Российские регионы на этот раз были представлены Омским симфоническим академическим оркестром. Для сибирских музыкантов во главе с молодым дирижёром Дмитрием Васильевым выступление перед искушённой московской публикой представлялось серьёзным творческим экзаменом. Программа омичей включала увертюру-фантазию "Гамлет" Петра Чайковского, "Яффскую симфонию" Ильи Хейфица, которую композитор, ныне живущий в Израиле, посвятил Омскому оркестру, и две симфонические фантазии Мусоргского "Ночь на Лысой горе" и "Картинки с выставки", причём последнюю не в оркестровке Равеля, считающейся классической, а в инструментовке советского дирижёра Сергея Горчакова, которую Васильев считает хоть и менее изысканной, но зато гораздо более русской по духу. Что касается симфонии Хейфица, то она оказалась скорее одночастной симфонической сюитой, построенной в основном на арабских и еврейских мотивах, вплетённых в современные гармонические и тембрально-оркестровые изыски. В интерпретации и Хейфица и Мусоргского чувствовалось увлечение Васильева как современной академической музыкой (он один из вдохновителей и организаторов фестиваля подобной музыки в Омске), так и широта творческих интересов молодого дирижёра, работающего и с джазом, и с роком, и с мюзиклами.

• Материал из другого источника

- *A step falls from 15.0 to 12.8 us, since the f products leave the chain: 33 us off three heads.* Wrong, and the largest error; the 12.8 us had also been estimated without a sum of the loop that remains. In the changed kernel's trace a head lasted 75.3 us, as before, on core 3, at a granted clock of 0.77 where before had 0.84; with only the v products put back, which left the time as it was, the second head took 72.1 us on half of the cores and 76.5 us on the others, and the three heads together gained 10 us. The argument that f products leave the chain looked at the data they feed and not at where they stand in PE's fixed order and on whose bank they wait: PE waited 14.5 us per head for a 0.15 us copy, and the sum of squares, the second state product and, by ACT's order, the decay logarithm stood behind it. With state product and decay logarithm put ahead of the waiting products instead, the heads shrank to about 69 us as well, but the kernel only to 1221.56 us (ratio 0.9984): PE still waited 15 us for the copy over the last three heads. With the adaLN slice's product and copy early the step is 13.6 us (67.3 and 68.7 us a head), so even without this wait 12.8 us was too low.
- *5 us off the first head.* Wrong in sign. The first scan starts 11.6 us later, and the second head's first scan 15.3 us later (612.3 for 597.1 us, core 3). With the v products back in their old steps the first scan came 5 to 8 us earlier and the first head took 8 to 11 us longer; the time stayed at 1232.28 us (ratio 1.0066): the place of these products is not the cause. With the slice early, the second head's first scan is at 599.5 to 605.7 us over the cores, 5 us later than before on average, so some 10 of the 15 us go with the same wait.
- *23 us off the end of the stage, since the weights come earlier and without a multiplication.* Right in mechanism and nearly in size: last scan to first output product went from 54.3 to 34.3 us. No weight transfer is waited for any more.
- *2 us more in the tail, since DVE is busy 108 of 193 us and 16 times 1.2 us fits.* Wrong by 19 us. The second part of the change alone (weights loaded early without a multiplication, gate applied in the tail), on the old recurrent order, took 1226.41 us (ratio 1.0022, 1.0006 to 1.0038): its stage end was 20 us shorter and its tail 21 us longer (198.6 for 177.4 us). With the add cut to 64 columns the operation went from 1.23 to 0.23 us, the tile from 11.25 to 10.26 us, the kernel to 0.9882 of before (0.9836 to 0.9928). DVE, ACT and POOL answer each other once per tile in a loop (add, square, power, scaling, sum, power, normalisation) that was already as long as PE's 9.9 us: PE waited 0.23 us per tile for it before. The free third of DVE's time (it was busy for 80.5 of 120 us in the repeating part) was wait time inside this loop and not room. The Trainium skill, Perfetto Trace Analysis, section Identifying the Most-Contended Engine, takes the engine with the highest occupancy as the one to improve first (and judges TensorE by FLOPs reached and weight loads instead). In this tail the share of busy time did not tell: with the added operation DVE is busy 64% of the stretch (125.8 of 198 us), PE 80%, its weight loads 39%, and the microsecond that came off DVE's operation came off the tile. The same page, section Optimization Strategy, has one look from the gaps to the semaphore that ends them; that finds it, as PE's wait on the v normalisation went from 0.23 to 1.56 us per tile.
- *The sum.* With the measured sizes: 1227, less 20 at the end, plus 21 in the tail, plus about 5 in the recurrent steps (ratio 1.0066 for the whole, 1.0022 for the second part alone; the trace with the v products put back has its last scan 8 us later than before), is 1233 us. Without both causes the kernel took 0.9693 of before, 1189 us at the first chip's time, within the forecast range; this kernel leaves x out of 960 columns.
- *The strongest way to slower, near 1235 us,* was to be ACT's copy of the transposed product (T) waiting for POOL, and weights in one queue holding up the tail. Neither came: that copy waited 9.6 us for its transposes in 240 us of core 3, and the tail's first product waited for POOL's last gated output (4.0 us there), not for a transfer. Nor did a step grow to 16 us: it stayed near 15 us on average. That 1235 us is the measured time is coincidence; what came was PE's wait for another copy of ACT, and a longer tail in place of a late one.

И наконец, венчал фестивальную программу день Скрябина. Его 1-я симфония с идеей объединения всех людей через искусство при всей своей юношеской наивности как нельзя лучше подходила к празднику Дня России, к которому приурочивается ежегодное окончание фестиваля. Михаил Плетнёв, расширивший состав своего оркестра двумя составами хора академического и камерного, дирижировал вдохновенно и отречённо, музыка звучала удивительно светло и ярко, за сто с лишним лет не утратив свежести и романтической восторженности. И тем удивительнее было звучание "Прометея" ("Поэмы огня") во втором отделении, уже под руководством молодого дирижёра Мариинки Михаила Татарникова. Имя это не новое в рамках фестиваля. Именно Татарников ассистировал Гергиеву в прошлом году при подготовке 6-й симфонии Рыбникова. Задача молодому дирижёру на этот раз выпала непростая передать тот бунтарский дух, протестующий против мрачности рутины, которым наделил композитор этого античного героя, которого многие критики связывают с Люцифером Светонесущим (неслучайно же Скрябин весьма интересовался теософской доктриной Блаватской). И Татарников с честью с ней справился, успешно пройдя все подводные камни непростой скрябинской партитуры. Остаётся только поражаться, как за ничтожный срок в 9 лет (именно столько отделяет создание "Прометея" от 1-й симфонии) мог столь радикально измениться музыкальный язык композитора. Светлые, прозрачные мелодии, ясные, уравновешенные гармонии, тёплые оркестровые краски сменились на острые, короткие, диссонантные даже не фразы мотивы. Диалог оркестра с солистом-пианистом Максимом Могилевским носил уже тревожно-драматический характер, сопровождаемый всполохами световой партитуры, прописанной самим композитором, обладавшим, как известно, цветным слухом.